Он удалился, скрипя сапогами. Басаргин предпочел бы, чтобы Глебов тоже убрался вместе со своей вонючей трубкой и оставил его одного, но Степа мешкал.
– Ты это серьезно, о Горьком? – спросил он наконец. – Но так же нельзя. Он живой классик.
– Сволочь он, – не удержался Басаргин и тотчас же об этом пожалел. Нашел с кем откровенничать, в самом деле. Разнесет Глебов эти слова по редакции, и представят его в контрреволюционном свете. Мало ему подозрительной анкеты и непролетарского происхождения!
– Не, ну, сволочь не сволочь, – промямлил Степа, в непритворном изумлении глядя на собеседника, – но ведь такой случай представляется… Он молодых писателей любит…
– Какой я молодой, – бросил Басаргин в сердцах.

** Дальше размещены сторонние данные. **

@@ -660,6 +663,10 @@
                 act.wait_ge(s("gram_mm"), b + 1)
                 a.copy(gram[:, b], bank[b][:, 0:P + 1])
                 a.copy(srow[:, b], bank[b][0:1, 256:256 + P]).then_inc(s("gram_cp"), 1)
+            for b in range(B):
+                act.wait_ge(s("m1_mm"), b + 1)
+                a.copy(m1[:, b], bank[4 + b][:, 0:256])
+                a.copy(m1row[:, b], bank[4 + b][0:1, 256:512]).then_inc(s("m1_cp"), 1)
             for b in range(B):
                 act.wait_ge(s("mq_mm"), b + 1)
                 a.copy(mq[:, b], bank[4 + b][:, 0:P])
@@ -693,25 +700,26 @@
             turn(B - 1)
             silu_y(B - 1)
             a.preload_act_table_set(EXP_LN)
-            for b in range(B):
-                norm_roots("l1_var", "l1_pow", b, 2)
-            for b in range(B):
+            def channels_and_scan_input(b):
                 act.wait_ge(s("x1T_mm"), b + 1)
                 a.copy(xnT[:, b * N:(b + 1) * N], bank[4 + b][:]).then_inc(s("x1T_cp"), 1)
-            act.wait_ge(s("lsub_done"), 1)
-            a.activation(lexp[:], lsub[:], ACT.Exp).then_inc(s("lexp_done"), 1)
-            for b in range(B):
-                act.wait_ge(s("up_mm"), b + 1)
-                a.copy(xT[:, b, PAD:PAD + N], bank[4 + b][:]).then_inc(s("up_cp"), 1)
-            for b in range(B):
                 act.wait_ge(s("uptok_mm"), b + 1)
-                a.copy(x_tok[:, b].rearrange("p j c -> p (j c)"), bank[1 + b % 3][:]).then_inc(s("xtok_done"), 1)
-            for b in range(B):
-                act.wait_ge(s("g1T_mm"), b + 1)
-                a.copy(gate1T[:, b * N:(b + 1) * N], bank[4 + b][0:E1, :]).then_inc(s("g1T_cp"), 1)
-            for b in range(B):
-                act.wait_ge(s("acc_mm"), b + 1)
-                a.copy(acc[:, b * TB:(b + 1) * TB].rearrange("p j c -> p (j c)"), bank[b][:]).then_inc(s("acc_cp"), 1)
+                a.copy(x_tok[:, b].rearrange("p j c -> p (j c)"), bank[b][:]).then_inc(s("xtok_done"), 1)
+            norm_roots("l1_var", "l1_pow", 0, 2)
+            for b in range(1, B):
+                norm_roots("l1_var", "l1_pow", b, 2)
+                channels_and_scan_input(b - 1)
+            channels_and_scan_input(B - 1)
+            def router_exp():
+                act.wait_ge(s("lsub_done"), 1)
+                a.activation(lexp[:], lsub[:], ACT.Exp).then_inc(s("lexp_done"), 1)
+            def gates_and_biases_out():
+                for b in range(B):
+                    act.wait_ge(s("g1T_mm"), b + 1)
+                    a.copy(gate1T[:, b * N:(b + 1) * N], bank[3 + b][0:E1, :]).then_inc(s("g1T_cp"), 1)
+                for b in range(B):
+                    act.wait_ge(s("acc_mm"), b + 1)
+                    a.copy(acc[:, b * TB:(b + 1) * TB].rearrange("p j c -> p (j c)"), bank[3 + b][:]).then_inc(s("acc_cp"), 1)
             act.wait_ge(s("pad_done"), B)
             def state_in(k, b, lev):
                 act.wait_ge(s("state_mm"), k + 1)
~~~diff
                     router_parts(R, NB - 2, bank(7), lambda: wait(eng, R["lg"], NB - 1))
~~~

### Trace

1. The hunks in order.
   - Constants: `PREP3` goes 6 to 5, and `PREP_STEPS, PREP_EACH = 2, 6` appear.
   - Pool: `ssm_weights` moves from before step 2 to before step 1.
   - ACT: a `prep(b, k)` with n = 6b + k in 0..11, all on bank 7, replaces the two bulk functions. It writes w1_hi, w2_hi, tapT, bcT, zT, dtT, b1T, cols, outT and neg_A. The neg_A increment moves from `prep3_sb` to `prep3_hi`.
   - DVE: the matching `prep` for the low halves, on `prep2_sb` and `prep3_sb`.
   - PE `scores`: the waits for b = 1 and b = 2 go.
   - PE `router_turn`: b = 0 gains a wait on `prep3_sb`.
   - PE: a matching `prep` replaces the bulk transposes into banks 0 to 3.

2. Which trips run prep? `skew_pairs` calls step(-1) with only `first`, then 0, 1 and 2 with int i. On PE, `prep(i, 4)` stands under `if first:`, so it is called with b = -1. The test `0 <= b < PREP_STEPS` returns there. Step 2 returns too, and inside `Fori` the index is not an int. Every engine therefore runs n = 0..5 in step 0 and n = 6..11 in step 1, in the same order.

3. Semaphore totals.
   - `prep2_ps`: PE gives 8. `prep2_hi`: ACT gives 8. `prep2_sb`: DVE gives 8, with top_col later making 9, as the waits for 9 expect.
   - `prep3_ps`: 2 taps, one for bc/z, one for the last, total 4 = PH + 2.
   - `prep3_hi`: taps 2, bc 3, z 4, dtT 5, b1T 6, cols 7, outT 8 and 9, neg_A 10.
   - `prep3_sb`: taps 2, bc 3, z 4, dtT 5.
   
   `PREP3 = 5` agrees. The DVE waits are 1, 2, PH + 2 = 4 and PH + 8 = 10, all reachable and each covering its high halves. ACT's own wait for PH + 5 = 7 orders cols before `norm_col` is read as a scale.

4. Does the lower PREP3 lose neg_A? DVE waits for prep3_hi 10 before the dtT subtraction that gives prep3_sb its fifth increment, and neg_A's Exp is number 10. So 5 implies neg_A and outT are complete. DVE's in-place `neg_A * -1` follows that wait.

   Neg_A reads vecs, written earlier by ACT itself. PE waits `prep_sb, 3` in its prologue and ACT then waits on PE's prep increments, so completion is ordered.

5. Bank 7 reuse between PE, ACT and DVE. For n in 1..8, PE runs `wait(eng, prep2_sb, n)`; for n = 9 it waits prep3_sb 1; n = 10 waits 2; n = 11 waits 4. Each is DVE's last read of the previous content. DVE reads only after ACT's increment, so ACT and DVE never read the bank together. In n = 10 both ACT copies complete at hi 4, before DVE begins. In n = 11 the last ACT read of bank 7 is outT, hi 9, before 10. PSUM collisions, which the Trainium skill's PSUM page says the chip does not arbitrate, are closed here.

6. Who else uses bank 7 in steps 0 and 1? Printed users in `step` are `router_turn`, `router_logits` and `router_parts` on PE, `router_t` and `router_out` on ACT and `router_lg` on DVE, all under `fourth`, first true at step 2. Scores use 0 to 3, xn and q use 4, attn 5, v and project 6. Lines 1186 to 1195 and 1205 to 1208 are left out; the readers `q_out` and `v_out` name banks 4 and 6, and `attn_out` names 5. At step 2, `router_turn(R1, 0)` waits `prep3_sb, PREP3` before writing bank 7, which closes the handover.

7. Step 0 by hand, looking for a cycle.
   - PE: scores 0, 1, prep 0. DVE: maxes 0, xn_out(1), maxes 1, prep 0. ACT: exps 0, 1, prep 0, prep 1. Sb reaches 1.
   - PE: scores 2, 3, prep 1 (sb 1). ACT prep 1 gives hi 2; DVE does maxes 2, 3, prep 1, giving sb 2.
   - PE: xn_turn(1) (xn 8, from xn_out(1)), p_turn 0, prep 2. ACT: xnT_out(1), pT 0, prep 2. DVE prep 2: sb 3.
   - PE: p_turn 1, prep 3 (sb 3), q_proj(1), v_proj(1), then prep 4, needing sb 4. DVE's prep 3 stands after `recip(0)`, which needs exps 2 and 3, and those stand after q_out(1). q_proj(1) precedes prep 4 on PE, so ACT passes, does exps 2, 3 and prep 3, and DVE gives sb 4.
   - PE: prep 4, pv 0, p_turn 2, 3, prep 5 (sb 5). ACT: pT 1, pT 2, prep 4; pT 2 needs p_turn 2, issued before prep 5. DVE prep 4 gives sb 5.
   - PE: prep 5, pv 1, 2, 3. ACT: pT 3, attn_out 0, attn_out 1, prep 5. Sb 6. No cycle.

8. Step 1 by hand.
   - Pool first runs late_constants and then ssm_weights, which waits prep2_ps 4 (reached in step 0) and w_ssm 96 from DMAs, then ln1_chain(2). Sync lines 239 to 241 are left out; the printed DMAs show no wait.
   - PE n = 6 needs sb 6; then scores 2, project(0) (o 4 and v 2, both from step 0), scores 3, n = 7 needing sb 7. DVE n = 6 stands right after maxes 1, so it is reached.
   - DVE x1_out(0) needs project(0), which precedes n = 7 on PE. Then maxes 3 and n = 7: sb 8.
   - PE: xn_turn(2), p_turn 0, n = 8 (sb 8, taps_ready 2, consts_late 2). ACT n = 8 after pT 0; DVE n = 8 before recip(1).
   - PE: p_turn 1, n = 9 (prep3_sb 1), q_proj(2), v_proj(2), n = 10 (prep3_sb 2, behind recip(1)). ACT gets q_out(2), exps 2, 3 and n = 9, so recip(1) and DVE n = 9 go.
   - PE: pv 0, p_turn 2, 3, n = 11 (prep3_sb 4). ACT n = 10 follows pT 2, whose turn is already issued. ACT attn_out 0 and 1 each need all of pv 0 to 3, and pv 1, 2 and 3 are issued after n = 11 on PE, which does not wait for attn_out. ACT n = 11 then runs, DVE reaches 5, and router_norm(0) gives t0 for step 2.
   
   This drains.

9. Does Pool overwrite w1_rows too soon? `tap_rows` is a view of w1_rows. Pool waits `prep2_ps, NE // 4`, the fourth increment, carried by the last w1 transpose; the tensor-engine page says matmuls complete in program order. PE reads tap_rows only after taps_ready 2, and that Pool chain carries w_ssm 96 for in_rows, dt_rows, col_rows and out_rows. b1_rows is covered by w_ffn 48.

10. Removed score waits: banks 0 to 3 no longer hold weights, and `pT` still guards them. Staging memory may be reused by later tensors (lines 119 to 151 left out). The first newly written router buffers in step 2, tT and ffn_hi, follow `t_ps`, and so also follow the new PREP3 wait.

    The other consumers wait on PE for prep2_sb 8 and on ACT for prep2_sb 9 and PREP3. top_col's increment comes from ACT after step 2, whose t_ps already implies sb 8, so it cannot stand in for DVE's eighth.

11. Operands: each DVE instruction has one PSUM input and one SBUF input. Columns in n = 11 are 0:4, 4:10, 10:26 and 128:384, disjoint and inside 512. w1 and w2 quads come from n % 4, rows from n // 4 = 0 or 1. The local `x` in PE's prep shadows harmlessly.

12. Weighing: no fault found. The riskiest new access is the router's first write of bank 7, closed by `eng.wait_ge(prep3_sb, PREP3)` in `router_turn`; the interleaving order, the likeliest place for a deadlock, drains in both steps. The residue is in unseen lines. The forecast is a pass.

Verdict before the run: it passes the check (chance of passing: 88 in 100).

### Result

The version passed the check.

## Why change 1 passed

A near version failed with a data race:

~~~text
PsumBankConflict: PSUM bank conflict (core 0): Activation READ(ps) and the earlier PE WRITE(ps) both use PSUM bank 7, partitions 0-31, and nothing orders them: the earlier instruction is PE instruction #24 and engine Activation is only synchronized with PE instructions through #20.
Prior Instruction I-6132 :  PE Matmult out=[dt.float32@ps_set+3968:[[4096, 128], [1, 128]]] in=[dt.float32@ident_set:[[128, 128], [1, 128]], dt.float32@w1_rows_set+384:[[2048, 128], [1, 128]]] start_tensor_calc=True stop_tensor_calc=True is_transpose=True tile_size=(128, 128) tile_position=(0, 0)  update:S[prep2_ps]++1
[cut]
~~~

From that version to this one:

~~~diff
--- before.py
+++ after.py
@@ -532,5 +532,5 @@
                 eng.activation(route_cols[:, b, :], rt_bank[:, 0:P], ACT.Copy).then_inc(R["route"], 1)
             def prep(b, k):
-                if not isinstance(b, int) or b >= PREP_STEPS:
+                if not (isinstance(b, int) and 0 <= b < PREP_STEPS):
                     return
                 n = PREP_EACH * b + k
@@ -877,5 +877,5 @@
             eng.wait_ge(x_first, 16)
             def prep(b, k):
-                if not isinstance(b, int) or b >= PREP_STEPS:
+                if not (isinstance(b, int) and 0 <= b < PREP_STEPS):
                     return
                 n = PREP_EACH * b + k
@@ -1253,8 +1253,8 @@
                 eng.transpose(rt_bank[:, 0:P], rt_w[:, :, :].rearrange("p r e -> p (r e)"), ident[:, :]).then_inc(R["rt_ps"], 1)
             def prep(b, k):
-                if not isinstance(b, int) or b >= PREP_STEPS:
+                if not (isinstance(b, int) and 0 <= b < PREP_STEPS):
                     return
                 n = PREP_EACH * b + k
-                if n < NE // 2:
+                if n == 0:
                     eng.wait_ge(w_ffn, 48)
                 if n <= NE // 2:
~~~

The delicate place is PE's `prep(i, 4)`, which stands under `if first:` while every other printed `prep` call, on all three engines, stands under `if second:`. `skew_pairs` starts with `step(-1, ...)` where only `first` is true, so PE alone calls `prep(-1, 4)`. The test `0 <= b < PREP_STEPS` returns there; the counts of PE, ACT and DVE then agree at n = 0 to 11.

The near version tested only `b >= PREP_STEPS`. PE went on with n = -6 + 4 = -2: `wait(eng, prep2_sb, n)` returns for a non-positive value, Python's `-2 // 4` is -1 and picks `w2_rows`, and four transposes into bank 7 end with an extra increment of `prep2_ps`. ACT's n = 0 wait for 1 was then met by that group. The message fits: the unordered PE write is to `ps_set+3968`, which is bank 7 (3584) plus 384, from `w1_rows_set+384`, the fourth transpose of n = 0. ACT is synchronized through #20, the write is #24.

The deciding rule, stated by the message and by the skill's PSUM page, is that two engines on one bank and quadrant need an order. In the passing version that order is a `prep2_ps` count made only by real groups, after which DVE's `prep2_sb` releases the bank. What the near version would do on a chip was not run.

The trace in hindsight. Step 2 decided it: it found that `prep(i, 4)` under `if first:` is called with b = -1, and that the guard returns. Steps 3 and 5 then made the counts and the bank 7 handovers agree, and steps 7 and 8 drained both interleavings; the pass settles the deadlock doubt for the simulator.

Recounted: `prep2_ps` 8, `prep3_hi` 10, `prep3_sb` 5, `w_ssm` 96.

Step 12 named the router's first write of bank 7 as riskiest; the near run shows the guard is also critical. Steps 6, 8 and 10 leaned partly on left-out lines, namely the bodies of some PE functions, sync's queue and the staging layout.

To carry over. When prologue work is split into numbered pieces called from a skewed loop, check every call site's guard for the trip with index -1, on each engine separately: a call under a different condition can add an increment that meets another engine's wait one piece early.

Он был худощав, светловолос, выражение лица упрямое и ироническое одновременно. Глаза казались светлыми до прозрачности и, казалось, всякого, кто приближается к их обладателю, могли прочитать до самого донышка души, где плещется жижица затаенных страстей и дремлют чудовища, которым нужен только повод, чтобы пробудиться. И хотя костюм Максима Александровича явно не мог похвастаться новизной, носил его Басаргин, как принц в изгнании. Редакционные барышни находили писателя «интересным мущиной», коллеги считались с его мнением, а он – он являлся в редакцию, как на каторгу, и каждый вечер мучительно, неотступно думал, на что он тратит свою жизнь и когда наконец придет хоть что-то настоящее, ради чего…
Его отвлек тенорок Глебова, который никак не мог слезть с темы Горького и зудел:
– Все знают, что Алексей Максимович любит возиться с начинающими, советы дает, то-се… Зря ты о нем так, старик! Пришел бы на интервью, ну и… того… мог бы с ним поговорить заодно… Насчет твоих книжек. Ну, или пьесы… А что? Он мог бы похлопотать… наверное. Наверху его слушают…
Дверь отворилась, взвизгнув, как рыночная торговка, которой попытались всучить фальшивый червонец, и на пороге возникло новое лицо. Это был молодой брюнет угрюмого вида, одетый вполне по советской моде 1928 года, то есть черт знает как – в гимнастерке, темно-серых брюках и почему-то новеньких бежевых ботинках. Поверх гимнастерки красовался бесформенный черный пиджак явно с чужого плеча.
– Вам кого, товарищ? – спросил Степа.
Вместо ответа незнакомец смерил его взглядом и переключился на Басаргина.
– По-моему, ему Должанский нужен, – негромко заметил Максим Александрович коллеге.
Глебов развеселился: спасаясь от визитов самопровозглашенных поэтов, Должанский даже обзавелся дверной табличкой с надписью «завхоз», но ничто не помогало. Имя было на слуху, его знали, ему несли и несли километры виршей – нескладных, безграмотных, кое-как срифмованных, восхваляющих революцию, ругающих контрреволюцию – и как можно было предъявлять претензии к их авторам, когда ведущие журналы были забиты точно таким же псевдопоэтическим хламом, только срифмованным чуть лучше и написанным более гладко?
– А, значит, ты Должанского ищешь! – Степа приосанился. Сталкиваясь с неопытными новичками, он особенно остро чувствовал свою значимость, а ему ужасно нравилось быть значительной персоной. – Если у тебя стихи про революцию, они могут пойти к 7 ноября, а сейчас рано.
– Про революцию для нас Маяковский напишет, – не удержался Басаргин. – Черта с два он кому уступит свое место…
– Ну вот, видишь, – продолжал Степа, обращаясь к посетителю, который молчал, буравя его взглядом. – Про революцию, чтоб тебя напечатали, надо очень хорошо писать. Или у тебя про деревню? Лучше бы про завод, газета-то рабочая. Сразу же тебе скажу: лирика не пойдет, упадочное сейчас не годится. Нужно про классовую борьбу, актуальные проблемы…
Незнакомец вздохнул и полез в карман.
– Московское управление угрозыска, помощник агента Опалин, – заученной скороговоркой пробубнил он, предъявляя удостоверение. – Ваши документики, граждане, а затем мы с вами побеседуем под протокол.